Lorsqu’on évoque pourtant l’hypothèse d’un accord à l’amiable, tout le monde s’offusque. «Il n’y a pas d’accord, affirme Me Bonnant. Un tel accord serait inconcevable même pour protéger la famille Stern. Il signifierait que l’une des parties aurait renoncé à faire son devoir. D’ailleurs, un tel accord ne résisterait pas à une audience imprévisible.»

Même position du côté de la défense: pas l’ombre d’un accord. Me Pascal Maurer admet néanmoins que si l’accusation d’assassinat avait été maintenue, cela aurait ouvert les portes à un «procès plus musclé; on aurait été obligés de mettre l’accent sur certains aspects privés de la vie d’Edouard Stern, on aurait entraîné des tiers dans la procédure. On aurait été moins soucieux des dommages collatéraux.»

Aujourd’hui, il considère comme Me Alec Reymond que les aspects sexuels de la relation sont «périphériques». Me Bonnant ne dit pas autre chose: «Le sexe n’est pas un sujet dans ce procès. Il ne s’agit pas d’un rituel de cruauté qui a dérapé. Dans cette affaire, il y a plusieurs histoires; certaines d’entre elles existent mais ne jouent aucun rôle dans le meurtre. Je trouverais parfaitement vulgaire de plaider le sexe pour le plaisir de le plaider.» Il ajoute: «Par ailleurs, je ne peux pas apporter la preuve que le 28 février 2005 Cécile B. avait prémédité son acte.» Assassinat ou pas, Me Reymond assure qu’on n’assistera pas à un procès aseptisé: «On ne va pas devenir mielleux en Cour d’assises.
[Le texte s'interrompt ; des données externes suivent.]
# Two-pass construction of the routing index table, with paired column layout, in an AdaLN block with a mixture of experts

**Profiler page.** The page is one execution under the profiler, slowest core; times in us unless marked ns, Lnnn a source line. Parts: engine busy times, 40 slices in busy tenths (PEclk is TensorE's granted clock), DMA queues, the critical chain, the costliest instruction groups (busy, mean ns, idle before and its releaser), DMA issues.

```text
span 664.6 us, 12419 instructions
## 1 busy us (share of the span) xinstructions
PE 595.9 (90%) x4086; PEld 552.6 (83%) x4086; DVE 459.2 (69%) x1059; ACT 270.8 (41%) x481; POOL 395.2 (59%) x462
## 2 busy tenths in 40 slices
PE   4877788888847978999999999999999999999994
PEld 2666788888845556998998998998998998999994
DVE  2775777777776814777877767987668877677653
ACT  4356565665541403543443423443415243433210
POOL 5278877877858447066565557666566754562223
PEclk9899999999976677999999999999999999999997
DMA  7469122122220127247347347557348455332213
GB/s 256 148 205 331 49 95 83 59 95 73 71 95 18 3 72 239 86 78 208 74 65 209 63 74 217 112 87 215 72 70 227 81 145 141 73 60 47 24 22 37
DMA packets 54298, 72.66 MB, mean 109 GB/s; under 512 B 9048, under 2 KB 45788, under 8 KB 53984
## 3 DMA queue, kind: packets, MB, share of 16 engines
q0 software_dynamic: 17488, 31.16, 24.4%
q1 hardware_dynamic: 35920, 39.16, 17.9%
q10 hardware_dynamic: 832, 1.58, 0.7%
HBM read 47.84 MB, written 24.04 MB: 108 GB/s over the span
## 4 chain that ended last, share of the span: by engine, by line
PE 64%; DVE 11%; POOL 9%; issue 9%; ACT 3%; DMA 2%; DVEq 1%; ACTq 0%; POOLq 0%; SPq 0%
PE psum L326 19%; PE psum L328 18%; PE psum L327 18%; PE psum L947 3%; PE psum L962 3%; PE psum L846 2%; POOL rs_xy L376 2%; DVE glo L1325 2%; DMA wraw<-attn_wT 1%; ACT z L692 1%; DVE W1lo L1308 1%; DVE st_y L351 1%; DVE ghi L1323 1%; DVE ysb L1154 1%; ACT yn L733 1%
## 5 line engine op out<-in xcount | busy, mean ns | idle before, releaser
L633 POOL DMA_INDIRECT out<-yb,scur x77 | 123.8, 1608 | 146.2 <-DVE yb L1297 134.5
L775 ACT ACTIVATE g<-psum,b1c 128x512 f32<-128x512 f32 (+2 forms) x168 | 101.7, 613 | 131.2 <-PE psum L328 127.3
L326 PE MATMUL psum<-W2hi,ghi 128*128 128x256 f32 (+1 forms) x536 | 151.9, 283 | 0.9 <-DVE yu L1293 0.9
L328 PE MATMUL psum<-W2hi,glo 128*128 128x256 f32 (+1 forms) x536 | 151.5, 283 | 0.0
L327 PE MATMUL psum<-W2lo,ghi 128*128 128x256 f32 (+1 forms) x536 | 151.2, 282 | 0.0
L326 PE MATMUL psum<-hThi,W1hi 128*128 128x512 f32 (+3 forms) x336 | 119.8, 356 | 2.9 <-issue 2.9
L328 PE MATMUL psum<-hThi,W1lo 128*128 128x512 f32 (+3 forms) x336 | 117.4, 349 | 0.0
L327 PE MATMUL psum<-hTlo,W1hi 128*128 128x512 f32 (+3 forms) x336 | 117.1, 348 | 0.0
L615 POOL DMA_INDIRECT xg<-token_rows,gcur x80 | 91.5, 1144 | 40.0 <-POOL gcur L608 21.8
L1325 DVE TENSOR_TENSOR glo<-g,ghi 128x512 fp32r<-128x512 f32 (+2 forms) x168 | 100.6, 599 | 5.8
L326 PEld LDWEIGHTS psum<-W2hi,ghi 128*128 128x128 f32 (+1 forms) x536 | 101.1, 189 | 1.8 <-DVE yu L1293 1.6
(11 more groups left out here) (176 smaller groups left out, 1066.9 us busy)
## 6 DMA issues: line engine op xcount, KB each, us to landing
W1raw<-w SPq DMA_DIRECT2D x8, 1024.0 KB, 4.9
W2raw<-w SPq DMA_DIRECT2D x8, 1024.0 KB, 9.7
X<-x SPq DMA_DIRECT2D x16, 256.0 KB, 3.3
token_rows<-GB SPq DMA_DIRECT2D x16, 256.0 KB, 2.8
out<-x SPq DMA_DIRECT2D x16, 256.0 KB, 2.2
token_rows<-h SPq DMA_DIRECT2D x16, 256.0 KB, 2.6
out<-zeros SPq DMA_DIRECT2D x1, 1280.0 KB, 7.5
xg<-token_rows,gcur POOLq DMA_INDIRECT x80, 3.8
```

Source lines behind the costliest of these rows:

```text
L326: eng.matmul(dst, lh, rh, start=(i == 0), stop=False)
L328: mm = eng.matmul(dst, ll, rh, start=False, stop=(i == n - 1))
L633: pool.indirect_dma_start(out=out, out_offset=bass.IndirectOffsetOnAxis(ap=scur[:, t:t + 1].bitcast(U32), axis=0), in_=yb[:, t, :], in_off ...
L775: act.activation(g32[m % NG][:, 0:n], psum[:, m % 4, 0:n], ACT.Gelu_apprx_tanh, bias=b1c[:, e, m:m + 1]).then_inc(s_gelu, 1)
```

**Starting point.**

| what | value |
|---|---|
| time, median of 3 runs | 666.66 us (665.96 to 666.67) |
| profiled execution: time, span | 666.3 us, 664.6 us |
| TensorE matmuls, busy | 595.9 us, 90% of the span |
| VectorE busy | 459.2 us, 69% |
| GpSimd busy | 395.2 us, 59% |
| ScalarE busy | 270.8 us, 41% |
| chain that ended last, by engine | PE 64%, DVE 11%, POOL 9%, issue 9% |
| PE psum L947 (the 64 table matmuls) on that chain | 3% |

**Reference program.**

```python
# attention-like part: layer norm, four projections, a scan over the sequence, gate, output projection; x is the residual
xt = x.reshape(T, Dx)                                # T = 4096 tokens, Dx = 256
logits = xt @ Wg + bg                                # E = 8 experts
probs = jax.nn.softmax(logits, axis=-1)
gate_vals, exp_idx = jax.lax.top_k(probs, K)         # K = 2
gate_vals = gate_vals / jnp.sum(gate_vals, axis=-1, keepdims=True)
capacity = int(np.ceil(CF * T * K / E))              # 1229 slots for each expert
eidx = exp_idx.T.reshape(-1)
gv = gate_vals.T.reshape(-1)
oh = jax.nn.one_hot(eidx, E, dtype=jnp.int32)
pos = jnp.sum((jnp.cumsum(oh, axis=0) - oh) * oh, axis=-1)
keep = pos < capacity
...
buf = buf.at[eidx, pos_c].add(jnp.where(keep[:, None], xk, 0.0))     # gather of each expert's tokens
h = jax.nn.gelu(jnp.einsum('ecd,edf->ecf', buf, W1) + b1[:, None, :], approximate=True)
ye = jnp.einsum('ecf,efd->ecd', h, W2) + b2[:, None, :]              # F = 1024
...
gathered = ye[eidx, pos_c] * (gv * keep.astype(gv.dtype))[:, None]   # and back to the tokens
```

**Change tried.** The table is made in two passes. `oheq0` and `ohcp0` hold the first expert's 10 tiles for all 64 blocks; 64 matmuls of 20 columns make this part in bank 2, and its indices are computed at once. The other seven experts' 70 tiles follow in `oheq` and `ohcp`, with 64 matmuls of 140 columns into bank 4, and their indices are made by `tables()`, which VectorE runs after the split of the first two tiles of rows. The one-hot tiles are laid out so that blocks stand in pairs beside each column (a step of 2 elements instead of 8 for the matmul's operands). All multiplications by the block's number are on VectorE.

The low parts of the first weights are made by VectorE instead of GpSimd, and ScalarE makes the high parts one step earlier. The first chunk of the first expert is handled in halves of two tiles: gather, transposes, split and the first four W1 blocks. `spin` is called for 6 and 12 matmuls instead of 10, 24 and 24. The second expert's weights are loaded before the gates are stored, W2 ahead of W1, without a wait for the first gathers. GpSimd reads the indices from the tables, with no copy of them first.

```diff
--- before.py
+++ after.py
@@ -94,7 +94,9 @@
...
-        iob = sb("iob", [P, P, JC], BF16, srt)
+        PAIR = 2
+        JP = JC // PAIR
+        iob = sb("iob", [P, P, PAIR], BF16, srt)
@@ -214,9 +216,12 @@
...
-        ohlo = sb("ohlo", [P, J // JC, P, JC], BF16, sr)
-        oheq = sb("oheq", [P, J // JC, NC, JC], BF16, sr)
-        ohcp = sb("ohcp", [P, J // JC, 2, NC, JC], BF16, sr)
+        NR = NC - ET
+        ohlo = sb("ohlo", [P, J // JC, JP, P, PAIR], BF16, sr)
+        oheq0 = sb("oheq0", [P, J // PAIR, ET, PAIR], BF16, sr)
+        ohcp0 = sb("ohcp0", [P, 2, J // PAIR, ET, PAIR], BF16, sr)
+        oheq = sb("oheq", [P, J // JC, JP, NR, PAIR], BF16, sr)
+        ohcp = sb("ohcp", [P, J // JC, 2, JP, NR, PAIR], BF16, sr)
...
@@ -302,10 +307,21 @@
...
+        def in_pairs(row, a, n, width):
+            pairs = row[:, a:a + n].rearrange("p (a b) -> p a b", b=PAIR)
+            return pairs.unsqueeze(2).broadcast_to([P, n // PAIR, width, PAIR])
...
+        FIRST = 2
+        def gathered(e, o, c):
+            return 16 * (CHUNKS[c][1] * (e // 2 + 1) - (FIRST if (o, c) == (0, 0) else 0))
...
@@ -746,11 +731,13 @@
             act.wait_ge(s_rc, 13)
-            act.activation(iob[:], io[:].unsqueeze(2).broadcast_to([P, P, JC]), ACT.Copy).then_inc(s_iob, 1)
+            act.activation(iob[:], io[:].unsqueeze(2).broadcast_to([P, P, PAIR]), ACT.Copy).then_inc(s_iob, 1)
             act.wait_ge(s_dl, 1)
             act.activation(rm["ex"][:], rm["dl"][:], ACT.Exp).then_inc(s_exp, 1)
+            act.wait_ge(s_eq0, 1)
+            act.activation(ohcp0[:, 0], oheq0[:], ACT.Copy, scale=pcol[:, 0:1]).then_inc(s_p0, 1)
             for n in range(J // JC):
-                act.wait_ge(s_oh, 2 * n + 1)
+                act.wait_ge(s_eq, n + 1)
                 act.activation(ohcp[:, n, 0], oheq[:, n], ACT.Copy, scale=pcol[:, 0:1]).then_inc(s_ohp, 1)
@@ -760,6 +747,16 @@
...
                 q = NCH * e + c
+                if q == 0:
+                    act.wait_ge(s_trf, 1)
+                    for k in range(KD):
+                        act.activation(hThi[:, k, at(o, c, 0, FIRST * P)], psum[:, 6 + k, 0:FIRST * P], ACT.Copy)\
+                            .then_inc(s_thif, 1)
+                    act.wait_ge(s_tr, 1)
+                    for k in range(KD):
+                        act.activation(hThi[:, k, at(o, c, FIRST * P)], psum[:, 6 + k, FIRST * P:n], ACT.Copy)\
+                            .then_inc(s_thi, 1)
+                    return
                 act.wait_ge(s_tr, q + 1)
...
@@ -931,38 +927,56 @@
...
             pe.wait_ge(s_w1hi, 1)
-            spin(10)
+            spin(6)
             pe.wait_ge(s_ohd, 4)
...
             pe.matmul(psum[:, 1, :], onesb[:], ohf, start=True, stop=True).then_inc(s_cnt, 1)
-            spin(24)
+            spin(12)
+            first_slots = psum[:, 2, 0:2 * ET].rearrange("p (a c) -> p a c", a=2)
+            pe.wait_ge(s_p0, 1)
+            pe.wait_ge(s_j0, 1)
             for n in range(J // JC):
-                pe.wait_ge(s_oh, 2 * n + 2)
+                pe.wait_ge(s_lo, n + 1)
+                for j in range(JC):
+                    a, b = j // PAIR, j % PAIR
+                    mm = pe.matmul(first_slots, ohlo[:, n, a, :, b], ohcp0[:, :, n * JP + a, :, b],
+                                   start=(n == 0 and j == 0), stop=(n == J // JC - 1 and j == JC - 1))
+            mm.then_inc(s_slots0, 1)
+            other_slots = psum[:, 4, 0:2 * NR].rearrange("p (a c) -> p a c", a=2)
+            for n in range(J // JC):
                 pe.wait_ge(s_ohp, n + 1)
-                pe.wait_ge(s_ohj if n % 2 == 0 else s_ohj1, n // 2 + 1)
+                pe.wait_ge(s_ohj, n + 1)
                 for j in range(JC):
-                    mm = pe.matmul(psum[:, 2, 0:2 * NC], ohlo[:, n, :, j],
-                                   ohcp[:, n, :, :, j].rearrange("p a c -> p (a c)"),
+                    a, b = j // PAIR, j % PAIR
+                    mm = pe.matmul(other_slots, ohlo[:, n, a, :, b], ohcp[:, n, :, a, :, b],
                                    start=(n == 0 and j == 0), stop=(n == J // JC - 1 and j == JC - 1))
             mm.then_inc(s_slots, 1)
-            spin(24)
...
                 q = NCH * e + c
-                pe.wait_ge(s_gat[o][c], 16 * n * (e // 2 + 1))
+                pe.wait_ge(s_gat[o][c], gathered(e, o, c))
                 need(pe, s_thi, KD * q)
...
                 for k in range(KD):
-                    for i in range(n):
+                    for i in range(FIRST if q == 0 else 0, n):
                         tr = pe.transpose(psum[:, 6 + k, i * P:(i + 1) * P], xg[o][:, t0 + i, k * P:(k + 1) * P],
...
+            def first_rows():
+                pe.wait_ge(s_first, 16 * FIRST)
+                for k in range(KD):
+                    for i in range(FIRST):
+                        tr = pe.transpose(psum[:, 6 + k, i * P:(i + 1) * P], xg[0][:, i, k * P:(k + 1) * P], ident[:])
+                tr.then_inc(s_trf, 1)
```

Nous n’avons pas besoin d’aborder les côtés sexuels de la relation pour nous étriper.»


Chronologie de la nuit du crime

Cécile B. devient la maîtresse d’Edouard Stern en 2001. En 2004, elle lui demande de l’épouser et de la rendre indépendante en lui versant un million de dollars. Une preuve d’amour, assure-t-elle. Elle lui restituera la somme aussitôt. Ce qu’elle ne fait pas.

Le 28 février 2005, Cécile B. reçoit la confirmation: Edouard Stern a bloqué son compte. Le soir, elle se rend chez son amant. Leur discussion n’aboutit pas. Ils se livrent à des jeux sexuels. Stern se retrouve attaché à une chaise dans sa combinaison en latex. Elle va dans le dressing-room, prend le revolver. Elle revient et lui fait face. Elle tire un premier coup de feu au visage.

Sous l’impact, il se lève et effectue une rotation sur lui-même. Elle suit le mouvement, l’arme toujours braquée sur lui. Elle tire une deuxième fois vers la poitrine, une troisième dans le flanc gauche, il s’écroule. Elle l’achève d’un dernier tir dans la tempe.